[Stored items from a collection]
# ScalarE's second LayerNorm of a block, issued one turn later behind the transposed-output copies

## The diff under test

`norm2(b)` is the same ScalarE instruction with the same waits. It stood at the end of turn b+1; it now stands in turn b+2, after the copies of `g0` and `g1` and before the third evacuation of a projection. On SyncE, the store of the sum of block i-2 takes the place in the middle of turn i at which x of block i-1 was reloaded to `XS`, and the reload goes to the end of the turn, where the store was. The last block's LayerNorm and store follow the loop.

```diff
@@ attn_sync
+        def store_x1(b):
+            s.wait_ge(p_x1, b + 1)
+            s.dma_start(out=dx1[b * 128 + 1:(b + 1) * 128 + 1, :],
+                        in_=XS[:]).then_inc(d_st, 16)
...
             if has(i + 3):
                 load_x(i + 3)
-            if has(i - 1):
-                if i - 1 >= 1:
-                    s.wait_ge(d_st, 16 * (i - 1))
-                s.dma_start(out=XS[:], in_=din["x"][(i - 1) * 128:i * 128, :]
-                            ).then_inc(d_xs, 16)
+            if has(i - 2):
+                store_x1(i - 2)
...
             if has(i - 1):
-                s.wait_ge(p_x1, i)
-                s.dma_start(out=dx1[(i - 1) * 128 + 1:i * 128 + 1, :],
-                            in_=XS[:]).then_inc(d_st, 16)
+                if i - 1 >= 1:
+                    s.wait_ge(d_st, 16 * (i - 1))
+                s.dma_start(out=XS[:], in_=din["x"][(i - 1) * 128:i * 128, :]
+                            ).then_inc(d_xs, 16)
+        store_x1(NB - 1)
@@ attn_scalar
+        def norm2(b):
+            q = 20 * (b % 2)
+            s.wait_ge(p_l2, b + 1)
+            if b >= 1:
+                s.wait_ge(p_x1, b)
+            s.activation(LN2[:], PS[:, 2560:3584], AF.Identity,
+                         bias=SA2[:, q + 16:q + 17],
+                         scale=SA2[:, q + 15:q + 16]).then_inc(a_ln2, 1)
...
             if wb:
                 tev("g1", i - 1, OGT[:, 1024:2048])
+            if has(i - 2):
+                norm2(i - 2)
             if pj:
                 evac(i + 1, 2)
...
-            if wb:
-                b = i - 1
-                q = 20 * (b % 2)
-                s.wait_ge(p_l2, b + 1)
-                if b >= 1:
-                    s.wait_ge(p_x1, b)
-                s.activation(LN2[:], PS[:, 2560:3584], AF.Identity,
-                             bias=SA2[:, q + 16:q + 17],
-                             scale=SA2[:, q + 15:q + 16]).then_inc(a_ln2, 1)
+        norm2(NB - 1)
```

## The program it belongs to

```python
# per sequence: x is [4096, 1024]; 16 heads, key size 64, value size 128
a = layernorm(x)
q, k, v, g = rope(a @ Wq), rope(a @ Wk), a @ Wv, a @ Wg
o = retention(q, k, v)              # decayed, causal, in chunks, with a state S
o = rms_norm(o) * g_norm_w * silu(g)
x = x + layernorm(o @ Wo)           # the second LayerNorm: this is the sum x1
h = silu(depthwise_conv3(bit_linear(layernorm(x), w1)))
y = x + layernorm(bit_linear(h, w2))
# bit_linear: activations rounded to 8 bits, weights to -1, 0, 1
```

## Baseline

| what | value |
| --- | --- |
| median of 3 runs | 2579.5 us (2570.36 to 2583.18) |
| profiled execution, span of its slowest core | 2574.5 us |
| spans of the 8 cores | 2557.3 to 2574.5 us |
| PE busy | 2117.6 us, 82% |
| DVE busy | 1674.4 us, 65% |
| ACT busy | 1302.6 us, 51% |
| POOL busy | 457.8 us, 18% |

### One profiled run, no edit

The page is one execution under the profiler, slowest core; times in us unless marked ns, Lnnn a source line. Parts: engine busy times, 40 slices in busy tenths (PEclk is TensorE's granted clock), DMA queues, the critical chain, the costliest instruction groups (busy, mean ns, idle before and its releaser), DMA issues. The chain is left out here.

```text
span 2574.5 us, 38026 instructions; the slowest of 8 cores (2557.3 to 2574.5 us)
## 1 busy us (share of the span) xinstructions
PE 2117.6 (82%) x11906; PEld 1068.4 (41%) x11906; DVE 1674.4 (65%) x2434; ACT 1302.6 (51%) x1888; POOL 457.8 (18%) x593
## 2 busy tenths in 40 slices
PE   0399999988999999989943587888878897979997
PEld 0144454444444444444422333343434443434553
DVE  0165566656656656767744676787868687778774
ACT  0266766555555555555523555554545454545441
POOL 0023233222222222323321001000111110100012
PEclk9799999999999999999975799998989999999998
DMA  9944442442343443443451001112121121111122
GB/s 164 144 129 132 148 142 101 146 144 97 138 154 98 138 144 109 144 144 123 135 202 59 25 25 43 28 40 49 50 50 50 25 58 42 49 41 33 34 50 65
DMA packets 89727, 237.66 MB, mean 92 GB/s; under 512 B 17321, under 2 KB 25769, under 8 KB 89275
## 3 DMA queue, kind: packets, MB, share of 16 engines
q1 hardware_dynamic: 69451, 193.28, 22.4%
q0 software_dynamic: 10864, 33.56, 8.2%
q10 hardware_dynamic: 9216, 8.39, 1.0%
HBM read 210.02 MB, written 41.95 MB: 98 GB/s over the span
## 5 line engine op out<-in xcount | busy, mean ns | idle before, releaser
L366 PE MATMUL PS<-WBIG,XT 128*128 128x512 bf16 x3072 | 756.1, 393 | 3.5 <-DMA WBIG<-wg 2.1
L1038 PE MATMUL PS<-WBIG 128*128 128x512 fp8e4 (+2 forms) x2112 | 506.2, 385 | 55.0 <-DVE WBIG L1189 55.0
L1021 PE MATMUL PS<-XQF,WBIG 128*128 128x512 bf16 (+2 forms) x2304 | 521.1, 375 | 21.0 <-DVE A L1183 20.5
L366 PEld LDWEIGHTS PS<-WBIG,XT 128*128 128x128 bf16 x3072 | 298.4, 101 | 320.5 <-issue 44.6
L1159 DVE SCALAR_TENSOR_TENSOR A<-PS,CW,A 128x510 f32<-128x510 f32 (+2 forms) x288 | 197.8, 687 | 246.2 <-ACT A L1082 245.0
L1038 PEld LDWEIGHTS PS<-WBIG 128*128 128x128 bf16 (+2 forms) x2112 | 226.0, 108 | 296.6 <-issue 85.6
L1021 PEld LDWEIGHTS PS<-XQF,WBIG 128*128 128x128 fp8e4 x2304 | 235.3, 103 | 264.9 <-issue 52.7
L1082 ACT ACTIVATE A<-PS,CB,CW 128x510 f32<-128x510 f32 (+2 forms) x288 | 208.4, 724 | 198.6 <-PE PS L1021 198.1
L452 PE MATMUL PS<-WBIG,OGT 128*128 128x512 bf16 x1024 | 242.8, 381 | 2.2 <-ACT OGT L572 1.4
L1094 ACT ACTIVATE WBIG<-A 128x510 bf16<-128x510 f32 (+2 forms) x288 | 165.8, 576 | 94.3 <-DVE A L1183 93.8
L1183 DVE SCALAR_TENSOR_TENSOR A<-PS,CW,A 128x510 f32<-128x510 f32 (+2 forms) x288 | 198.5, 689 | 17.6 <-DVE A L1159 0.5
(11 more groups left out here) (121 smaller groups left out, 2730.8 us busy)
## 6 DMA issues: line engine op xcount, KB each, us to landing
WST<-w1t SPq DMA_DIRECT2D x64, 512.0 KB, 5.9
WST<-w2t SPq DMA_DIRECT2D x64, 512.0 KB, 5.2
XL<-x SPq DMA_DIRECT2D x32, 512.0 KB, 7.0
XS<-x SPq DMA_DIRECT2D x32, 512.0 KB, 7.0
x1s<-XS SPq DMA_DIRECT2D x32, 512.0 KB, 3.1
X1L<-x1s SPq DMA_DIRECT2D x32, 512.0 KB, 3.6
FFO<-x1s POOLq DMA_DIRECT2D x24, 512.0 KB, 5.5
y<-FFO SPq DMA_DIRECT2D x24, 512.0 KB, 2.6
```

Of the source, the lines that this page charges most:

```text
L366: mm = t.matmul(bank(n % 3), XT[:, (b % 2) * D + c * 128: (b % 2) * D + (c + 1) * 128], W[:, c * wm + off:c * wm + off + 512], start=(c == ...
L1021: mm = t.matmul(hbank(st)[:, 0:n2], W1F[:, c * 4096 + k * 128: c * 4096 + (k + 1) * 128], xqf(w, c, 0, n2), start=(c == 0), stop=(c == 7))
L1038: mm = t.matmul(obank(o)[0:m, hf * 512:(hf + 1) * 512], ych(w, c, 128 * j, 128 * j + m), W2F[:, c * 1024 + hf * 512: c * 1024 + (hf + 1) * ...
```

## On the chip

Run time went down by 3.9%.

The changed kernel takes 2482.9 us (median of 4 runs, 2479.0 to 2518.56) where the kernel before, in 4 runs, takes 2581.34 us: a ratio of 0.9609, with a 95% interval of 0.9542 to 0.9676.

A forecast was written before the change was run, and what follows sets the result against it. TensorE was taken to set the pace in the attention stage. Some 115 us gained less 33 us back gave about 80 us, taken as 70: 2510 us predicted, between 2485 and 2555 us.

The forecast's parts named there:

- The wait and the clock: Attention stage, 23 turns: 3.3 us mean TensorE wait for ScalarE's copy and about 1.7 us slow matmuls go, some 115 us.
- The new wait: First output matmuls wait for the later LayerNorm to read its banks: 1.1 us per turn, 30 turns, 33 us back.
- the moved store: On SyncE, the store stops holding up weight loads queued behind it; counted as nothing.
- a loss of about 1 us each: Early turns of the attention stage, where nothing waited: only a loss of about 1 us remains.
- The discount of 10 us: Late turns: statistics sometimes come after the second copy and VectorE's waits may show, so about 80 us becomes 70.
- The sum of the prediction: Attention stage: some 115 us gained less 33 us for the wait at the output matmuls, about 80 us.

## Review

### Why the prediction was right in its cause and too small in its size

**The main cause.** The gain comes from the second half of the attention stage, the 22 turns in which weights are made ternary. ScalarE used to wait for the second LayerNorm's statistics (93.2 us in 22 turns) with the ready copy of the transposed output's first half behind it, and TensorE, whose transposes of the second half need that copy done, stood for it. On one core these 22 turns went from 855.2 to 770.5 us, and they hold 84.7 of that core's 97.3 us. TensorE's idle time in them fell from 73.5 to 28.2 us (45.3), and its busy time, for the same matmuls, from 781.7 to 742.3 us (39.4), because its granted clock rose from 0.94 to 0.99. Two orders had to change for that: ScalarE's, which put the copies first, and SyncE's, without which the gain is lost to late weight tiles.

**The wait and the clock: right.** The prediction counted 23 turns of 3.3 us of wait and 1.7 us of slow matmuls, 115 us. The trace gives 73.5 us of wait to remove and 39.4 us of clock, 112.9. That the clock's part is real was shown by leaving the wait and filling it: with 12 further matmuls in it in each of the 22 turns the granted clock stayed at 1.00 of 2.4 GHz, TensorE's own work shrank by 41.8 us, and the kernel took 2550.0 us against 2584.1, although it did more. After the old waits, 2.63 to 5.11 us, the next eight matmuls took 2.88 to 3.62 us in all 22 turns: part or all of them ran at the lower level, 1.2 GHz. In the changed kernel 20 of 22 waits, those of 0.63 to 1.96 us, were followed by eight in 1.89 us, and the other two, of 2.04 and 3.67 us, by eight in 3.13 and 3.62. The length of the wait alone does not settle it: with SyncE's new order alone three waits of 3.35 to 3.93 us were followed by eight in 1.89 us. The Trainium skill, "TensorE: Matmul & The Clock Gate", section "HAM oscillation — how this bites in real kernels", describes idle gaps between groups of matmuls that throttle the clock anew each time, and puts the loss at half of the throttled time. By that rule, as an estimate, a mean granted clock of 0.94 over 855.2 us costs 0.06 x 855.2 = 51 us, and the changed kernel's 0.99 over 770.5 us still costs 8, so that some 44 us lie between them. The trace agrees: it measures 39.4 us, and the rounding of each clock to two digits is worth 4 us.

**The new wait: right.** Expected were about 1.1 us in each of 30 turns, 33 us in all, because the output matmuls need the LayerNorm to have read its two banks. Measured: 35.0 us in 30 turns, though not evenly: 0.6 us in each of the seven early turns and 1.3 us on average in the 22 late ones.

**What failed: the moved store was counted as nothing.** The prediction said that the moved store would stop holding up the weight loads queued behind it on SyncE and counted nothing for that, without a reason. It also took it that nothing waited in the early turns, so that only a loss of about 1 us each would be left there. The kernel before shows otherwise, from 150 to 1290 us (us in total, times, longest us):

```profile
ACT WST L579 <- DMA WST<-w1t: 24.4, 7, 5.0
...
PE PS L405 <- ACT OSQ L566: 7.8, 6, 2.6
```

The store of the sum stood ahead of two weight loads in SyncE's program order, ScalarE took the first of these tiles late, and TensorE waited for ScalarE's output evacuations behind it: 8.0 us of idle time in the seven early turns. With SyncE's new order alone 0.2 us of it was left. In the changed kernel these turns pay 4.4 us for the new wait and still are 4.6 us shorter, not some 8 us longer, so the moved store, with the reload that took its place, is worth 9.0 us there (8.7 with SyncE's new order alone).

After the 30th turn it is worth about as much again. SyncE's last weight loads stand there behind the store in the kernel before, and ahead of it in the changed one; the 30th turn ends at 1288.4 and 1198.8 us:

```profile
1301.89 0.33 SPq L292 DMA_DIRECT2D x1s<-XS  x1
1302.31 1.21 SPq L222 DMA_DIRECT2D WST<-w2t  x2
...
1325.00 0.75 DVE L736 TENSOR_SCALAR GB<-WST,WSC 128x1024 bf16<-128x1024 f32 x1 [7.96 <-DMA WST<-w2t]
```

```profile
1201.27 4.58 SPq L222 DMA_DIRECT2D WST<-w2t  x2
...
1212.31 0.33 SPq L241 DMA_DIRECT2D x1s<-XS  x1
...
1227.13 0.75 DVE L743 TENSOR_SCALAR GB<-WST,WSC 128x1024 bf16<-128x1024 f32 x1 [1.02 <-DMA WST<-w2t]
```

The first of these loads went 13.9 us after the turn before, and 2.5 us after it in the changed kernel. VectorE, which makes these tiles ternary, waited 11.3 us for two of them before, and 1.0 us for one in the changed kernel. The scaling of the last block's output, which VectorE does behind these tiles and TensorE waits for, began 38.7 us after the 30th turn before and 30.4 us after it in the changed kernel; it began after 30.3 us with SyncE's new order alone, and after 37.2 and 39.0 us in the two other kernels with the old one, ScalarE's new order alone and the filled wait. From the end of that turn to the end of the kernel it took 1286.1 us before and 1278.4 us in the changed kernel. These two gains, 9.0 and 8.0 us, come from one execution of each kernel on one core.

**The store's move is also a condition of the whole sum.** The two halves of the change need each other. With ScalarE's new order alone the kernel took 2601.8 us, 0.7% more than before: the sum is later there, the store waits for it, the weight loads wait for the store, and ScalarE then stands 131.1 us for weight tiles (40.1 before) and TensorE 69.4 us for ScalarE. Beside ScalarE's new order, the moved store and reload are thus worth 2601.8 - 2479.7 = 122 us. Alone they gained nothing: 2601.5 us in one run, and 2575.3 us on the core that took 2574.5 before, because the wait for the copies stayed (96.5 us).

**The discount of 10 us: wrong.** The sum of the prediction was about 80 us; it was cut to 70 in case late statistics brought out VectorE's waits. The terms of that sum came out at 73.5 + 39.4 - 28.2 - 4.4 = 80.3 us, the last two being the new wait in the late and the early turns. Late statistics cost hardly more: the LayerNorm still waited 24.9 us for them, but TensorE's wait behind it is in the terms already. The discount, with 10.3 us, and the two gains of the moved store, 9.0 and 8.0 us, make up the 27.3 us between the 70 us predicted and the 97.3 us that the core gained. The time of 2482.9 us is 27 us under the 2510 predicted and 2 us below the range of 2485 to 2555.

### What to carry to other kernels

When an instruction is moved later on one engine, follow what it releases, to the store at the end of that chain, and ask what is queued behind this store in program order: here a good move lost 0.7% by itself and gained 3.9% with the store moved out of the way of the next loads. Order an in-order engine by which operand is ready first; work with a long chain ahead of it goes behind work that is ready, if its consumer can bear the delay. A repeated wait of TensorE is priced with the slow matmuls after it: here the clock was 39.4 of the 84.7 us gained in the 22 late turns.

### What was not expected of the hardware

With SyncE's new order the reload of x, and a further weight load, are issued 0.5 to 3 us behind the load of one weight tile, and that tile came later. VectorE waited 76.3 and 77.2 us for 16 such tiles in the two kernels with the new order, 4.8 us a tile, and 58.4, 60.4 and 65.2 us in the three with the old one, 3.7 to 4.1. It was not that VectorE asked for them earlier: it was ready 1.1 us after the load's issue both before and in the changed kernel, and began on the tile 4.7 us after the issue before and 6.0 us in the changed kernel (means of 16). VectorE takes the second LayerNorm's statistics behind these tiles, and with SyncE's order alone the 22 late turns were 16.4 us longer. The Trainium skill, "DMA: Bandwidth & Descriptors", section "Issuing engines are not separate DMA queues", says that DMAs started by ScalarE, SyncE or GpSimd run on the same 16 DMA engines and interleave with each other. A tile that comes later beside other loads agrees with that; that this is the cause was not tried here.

**WORK TASK:** Take the stretch of lines above from the one containing "what | value |" through the one containing "### One profiled run, no edit" and repeat it exactly, adding no other line.

**TASK ANSWER:**
| what | value |
| --- | --- |
| median of 3 runs | 2579.5 us (2570.36 to 2583.18) |
| profiled execution, span of its slowest core | 2574.5 us |
| spans of the 8 cores | 2557.3 to 2574.5 us |
| PE busy | 2117.6 us, 82% |
| DVE busy | 1674.4 us, 65% |
| ACT busy | 1302.6 us, 51% |
| POOL busy | 457.8 us, 18% |

### One profiled run, no edit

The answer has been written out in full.